Dominican foundations in Mexico had been highly successful as they were able to enlist both friars trained on the Continent as well as colonial Europeans born in the New World. They were reluctant however to accept Mesoamerican natives or even recruits of mixed blood. In 1526, they established a house in Mexico City.

By 1555, the province of St. James in Mexico counted some 210 friars residing in 40 houses. In the fall of 1528, Dominicans developing southern missions reached the town of Huaxyacac (modern Oaxaca). Among the friars making that journey were Father Gonzalo Lucero and Bernardino de Minaya.

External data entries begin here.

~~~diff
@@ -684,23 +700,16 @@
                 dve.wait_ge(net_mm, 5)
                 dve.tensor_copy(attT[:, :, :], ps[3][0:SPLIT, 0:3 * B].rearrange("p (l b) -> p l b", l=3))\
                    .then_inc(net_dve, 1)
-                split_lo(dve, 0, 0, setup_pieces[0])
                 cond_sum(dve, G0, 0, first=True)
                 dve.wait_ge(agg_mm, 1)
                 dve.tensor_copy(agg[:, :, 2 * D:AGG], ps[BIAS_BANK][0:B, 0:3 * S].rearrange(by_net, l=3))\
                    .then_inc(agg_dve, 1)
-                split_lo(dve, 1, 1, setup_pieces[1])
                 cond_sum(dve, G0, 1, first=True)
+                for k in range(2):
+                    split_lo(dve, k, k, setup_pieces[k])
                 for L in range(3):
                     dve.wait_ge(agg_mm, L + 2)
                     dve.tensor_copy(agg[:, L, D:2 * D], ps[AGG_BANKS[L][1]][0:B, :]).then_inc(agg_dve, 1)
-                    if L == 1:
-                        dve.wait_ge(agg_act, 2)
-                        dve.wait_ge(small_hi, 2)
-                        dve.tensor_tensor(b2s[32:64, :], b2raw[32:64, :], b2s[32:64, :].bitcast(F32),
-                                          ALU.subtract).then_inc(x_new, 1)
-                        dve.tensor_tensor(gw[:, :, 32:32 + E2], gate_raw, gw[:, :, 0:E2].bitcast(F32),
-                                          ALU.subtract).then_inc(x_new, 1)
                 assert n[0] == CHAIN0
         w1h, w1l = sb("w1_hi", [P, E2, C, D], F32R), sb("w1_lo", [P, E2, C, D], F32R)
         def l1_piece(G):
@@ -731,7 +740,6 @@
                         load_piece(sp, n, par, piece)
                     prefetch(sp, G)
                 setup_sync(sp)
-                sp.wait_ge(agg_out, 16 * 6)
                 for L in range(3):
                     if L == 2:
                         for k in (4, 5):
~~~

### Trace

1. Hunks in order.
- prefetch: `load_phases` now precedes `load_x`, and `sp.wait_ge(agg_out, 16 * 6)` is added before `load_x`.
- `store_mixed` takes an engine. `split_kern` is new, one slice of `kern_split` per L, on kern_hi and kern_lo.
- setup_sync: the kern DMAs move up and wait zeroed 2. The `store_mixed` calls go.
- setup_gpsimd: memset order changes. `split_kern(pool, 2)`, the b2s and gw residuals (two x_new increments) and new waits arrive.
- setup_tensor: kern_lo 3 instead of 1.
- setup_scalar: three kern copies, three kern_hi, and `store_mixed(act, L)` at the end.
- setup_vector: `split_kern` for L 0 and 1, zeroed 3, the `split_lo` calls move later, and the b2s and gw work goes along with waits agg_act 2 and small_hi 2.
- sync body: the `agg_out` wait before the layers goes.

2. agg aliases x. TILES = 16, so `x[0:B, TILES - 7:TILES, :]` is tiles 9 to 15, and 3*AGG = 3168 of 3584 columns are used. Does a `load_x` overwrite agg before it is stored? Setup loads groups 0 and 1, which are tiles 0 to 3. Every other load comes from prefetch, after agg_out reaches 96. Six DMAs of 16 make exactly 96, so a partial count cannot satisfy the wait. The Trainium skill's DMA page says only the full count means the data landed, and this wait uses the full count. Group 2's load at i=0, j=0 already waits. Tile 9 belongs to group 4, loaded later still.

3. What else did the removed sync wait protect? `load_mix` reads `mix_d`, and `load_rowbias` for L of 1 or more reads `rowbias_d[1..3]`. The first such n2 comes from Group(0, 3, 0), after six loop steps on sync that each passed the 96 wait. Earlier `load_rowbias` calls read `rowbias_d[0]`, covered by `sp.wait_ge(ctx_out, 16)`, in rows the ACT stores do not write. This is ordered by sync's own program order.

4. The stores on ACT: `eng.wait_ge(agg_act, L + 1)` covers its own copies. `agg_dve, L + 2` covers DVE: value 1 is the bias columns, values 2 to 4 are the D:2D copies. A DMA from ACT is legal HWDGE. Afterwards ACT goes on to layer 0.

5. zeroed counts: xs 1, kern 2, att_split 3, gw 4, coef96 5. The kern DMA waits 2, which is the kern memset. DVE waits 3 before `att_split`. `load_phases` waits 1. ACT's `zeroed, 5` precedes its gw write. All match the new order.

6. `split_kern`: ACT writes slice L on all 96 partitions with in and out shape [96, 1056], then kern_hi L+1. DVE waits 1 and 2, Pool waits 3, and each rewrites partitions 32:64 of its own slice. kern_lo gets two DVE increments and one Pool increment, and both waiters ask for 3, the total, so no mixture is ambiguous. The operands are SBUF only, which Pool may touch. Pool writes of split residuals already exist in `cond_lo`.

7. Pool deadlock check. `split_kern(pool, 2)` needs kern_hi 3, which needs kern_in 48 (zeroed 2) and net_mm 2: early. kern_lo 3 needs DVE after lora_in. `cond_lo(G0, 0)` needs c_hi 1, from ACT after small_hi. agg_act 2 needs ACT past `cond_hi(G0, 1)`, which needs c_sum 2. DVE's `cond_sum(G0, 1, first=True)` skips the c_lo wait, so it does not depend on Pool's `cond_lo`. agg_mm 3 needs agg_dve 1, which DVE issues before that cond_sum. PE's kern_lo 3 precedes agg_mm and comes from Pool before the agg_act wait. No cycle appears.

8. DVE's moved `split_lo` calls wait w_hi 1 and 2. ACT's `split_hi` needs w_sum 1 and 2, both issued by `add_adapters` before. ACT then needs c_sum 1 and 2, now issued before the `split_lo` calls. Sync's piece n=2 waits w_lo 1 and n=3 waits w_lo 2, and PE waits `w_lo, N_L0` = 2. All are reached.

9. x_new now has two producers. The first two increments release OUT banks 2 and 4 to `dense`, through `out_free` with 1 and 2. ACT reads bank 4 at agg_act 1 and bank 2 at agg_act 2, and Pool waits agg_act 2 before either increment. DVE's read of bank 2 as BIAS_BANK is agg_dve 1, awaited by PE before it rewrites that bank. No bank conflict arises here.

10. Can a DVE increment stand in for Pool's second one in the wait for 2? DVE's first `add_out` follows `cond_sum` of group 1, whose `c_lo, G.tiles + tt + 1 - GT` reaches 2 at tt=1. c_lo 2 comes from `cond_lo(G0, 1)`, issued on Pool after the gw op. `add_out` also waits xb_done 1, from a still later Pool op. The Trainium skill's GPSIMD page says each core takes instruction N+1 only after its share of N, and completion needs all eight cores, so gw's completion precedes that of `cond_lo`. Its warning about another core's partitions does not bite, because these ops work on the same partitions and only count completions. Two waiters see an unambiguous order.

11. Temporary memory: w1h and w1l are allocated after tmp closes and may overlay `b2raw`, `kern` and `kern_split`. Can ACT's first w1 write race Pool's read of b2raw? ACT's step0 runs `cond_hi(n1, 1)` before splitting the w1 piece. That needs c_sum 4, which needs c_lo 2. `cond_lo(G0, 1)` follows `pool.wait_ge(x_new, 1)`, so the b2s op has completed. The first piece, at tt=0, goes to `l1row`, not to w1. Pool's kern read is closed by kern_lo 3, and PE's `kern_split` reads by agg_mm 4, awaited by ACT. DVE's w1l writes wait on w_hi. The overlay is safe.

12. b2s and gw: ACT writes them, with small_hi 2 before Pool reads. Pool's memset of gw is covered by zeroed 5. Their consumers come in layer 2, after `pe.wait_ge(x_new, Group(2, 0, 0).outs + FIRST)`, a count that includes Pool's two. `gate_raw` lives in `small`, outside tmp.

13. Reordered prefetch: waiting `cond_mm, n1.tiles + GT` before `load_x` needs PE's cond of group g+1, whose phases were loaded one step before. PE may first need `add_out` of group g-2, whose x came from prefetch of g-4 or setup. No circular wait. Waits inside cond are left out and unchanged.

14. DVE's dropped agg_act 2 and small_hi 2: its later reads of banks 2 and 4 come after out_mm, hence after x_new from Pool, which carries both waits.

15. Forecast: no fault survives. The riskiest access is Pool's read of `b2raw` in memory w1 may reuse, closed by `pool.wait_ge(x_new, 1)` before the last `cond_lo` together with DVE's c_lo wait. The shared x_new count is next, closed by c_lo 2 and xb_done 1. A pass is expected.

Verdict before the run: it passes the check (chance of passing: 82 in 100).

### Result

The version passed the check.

A royal patent letter from Charles V bestowed upon Huaxyacac the rights of a city and it was given the name Antequera. They begin building the first Dominican priory there and dedicated it to St. Paul. By the 17th century, there were more than 70 priories functioning in the province of St. Hyppolitus in the Oaxaca area.

It took more than 50 years fully to complete construction of a magnificent new priory named after Santo Domingo. In 1623, Santo Domingo became a university offering degrees in theology and philosophy for both secular and religious clergy.

Peru

Missionary work in Peru was initiated by the Dominicans when Vincent Valverde arrived in 1531. The Dominicans were successful in ministering to the Indians of Peru decades before Franciscan evangelizers. By 1544, the Dominican province in Peru had 55 members. Two of the most famous saints of Peru were Dominicans.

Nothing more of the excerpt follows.